VIII. "Leadership for Change," by Ronni Ephraim from Los Angeles School District, Chief Instructional Officer - Individual
teacher evaluations should not be done; teacher teams should be
evaluated (like say the science department or the entire 3rd grade). It is not smaller learning communities that make a difference it is teacher teams that do.
- It is our responsibility to gain time for our teachers.
- The Central Office is not the top of the system, it is the bottom of the system -- the base of support of everything.
- They have a 6-week monitoring and intervention cycles.
- Teams can go to conferences and workshops but individuals can't.
- Without
good leadership -- our schools will not improve. And if you only think
of principals as the leaders, change will not take place.
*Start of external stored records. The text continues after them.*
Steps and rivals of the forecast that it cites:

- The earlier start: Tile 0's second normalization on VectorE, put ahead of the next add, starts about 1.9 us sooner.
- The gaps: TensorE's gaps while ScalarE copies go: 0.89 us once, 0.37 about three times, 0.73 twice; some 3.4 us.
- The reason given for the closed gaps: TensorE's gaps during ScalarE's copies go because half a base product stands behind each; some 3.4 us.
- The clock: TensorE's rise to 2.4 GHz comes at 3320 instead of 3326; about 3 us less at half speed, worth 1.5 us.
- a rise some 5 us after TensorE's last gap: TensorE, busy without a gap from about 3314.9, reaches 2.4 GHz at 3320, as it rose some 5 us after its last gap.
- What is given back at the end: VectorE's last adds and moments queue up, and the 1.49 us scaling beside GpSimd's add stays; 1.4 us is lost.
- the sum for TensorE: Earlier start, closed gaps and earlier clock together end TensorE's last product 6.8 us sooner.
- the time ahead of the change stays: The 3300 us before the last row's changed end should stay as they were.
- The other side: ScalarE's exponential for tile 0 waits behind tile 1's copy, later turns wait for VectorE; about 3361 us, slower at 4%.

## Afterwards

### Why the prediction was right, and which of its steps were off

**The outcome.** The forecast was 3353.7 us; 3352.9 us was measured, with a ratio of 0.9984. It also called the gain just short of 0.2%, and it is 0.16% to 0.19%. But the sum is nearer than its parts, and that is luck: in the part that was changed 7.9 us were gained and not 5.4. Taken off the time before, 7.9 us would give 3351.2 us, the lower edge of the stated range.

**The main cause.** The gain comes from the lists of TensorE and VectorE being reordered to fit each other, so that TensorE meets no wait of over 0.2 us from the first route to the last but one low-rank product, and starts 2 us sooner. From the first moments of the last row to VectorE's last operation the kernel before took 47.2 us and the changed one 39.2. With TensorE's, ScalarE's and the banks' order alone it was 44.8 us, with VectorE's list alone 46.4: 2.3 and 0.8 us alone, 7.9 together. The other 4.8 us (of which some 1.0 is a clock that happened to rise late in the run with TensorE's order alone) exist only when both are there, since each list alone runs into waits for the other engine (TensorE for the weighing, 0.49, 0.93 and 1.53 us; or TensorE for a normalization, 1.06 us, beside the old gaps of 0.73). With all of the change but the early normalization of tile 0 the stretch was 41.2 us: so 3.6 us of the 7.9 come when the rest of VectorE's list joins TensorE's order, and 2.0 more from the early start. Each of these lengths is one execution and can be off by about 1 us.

Need to move
to distributive leadership.
- Theory of Action from L.A. Superintendent
- Managed curriculum
- Highly skilled instruction
- Collaborative leadership
- Professional Development/Coaching
- Period Assessment/Use of Data
- Personalization
- Assumptions:
- Competence brings commitment.
- You cannot lead what you don't know.
- Leadership comes from many roles and groups within a school.
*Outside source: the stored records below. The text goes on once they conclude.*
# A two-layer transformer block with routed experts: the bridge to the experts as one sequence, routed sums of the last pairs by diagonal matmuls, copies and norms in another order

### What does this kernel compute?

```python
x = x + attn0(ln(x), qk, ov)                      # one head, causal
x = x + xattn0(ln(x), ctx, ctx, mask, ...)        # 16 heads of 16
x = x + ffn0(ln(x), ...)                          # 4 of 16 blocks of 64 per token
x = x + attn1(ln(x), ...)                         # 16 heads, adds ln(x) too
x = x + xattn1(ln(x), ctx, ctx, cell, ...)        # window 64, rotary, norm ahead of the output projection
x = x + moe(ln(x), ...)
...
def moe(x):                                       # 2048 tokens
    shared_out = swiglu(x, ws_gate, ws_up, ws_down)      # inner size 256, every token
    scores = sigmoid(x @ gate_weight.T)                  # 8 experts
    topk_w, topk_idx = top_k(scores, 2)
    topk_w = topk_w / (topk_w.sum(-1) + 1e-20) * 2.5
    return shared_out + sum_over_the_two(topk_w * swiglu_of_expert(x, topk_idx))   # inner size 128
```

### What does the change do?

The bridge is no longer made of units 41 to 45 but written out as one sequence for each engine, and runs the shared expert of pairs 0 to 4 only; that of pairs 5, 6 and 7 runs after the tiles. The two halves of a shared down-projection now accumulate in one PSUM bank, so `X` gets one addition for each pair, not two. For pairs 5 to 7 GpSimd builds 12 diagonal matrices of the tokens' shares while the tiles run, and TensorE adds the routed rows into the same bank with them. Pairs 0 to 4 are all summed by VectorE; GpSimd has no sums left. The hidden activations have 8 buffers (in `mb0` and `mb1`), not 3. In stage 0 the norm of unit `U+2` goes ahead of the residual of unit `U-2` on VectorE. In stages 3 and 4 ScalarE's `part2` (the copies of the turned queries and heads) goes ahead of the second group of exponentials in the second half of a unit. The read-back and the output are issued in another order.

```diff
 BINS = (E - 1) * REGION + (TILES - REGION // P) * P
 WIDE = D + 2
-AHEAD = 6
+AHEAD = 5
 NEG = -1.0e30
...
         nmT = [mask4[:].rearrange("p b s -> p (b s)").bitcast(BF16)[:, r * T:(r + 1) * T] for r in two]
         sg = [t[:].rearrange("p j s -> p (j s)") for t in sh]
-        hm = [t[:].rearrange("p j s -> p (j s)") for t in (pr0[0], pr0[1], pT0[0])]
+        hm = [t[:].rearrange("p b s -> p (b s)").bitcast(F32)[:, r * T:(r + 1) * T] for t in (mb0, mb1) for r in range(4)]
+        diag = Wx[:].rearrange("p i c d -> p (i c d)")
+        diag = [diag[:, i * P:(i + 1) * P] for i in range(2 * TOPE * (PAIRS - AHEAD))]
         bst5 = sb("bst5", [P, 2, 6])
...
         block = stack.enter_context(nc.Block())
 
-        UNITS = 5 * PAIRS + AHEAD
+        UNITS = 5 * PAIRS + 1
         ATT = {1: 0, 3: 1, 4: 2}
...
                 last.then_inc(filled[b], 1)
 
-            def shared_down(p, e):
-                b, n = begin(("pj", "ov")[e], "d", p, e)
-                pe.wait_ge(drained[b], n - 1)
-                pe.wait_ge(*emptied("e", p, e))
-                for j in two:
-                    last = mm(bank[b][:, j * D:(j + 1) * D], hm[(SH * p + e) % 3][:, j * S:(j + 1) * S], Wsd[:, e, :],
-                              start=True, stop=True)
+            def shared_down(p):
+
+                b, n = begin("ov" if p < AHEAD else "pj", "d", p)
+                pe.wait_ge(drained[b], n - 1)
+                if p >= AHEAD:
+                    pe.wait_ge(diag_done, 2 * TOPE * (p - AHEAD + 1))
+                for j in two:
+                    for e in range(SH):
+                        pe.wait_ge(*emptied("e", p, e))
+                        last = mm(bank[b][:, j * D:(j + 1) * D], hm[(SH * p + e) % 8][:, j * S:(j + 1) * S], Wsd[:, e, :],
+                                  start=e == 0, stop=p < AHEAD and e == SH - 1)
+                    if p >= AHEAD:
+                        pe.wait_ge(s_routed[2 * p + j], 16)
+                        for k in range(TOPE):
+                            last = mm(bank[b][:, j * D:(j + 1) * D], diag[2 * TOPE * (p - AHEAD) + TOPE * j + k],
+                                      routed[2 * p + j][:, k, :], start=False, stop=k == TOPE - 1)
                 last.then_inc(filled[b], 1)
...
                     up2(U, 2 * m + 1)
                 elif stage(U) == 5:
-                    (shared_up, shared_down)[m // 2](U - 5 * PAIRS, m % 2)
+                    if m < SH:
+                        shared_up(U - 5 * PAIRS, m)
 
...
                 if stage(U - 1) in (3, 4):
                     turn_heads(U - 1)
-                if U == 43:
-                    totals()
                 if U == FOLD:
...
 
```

- Characteristics of Leadership That Work:
- Shared mission, goals and values
- Collaborative teams
- Collective inquiry into best practice vs. our current reality -- looking at the gaps
- Action-oriented, experimentation
- Results-oriented, decision making
- Accountability
- Hold on to what is best for students and not favorite programs.
- Gates money is about structure instead of instruction and student output.
- We need to stop doing much of what we are now doing.
- Principal meetings must be around what works for that schedule and not the Central Office schedule.
- Trying to stop --
- Large staff meetings
- General topic meetings
- Sending individual teachers to conferences instead of teams.
- Moving toward
- Common curriculum
- Specific professional development
- Departmental meetings
- Linking budgets to goals
- Biggest change
- Less
effective principals hope that teachers will implement new professional
development learnings, highly effective principals expect teachers will
implement new professional development learnings.
- ASSESSMENT DATA SAYS MORE ABOUT TEACHING THAN IT DOES ABOUT STUDENT ACHIEVEMENT.
- 5% of students will not meet standards. They expect 95% of students to achieve standards.
- The difference between intervention and remediation is that intervention is timely and purposeful.
- There needs to be a common understanding of what an effective team is and what collaboration is.